Apply double-sided adhesive foam tape “ears” on the undersided of the PCB — one to either side of the solder traces — as shown. Cut the tape to match the profile of the PCB and, if you like, color the edges with permanent marker.

Clean the top of the body with rubbing alcohol, then remove the tape backing and press the PCB into place as shown.

Make sure the slide switch is in the rearward “off” position, then install 4 AAA batteries in the holders.

Flip the slide switch forward, find a sunbeam on a smooth floor, and set your completed bot down on it. If everything’s working right, the robot will come alive when the roller switch presses down, and will speed off happily in search of the brightest light in the room.

The angle of the motors on the front of the body affects the speed and power of the robot’s drive system. A steeper, more vertical angle will drive slower but stronger, while a shallower, more horizontal angle will be faster but weaker.

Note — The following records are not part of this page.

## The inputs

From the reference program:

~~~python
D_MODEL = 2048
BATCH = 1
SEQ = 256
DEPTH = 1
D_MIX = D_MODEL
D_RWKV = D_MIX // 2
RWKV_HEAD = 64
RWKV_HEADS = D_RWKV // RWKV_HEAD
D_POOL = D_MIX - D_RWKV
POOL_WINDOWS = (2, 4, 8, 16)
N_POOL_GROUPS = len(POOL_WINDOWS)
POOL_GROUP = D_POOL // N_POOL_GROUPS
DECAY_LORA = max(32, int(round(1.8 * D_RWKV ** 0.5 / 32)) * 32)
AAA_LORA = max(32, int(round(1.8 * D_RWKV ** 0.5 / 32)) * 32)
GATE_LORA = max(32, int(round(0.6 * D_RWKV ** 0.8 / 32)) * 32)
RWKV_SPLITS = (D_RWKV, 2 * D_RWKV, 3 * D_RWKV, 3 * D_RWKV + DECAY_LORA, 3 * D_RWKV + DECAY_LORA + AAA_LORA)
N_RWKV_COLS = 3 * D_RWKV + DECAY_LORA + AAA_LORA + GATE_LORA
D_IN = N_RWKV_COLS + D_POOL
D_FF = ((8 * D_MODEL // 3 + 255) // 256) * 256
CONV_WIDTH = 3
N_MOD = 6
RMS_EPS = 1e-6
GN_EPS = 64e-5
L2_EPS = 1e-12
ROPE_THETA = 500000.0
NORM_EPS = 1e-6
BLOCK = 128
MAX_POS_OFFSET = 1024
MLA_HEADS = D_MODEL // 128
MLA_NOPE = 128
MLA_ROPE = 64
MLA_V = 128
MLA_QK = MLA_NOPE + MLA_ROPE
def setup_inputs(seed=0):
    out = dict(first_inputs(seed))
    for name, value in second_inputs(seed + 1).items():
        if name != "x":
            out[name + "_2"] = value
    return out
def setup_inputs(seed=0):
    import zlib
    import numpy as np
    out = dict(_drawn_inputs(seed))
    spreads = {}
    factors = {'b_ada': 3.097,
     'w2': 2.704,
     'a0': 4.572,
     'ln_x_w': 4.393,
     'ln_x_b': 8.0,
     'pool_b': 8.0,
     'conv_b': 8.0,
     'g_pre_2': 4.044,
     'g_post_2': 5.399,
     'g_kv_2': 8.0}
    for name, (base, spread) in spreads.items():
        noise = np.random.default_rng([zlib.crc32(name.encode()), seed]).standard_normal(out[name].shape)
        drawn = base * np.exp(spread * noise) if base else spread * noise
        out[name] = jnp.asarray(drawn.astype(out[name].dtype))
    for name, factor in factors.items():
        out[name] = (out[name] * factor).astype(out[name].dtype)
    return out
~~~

You can adjust the bot’s stance by bending the roller switch lever arm with a pair of pliers. Be sure to make the bend behind the little button under the lever that actually trips the switch. Bending it down will shift the bot’s weight forward, giving it a more “hunched over” look, while bending it up will shift the weight backward into a more “laid back” stance.

The IR detector “eyes” can be adjusted left, right, up, and/or down to bias the bot’s steering in one direction or the other. A bot that prefers turning one direction or the other can often be corrected by adjusting the eyestalks to compensate.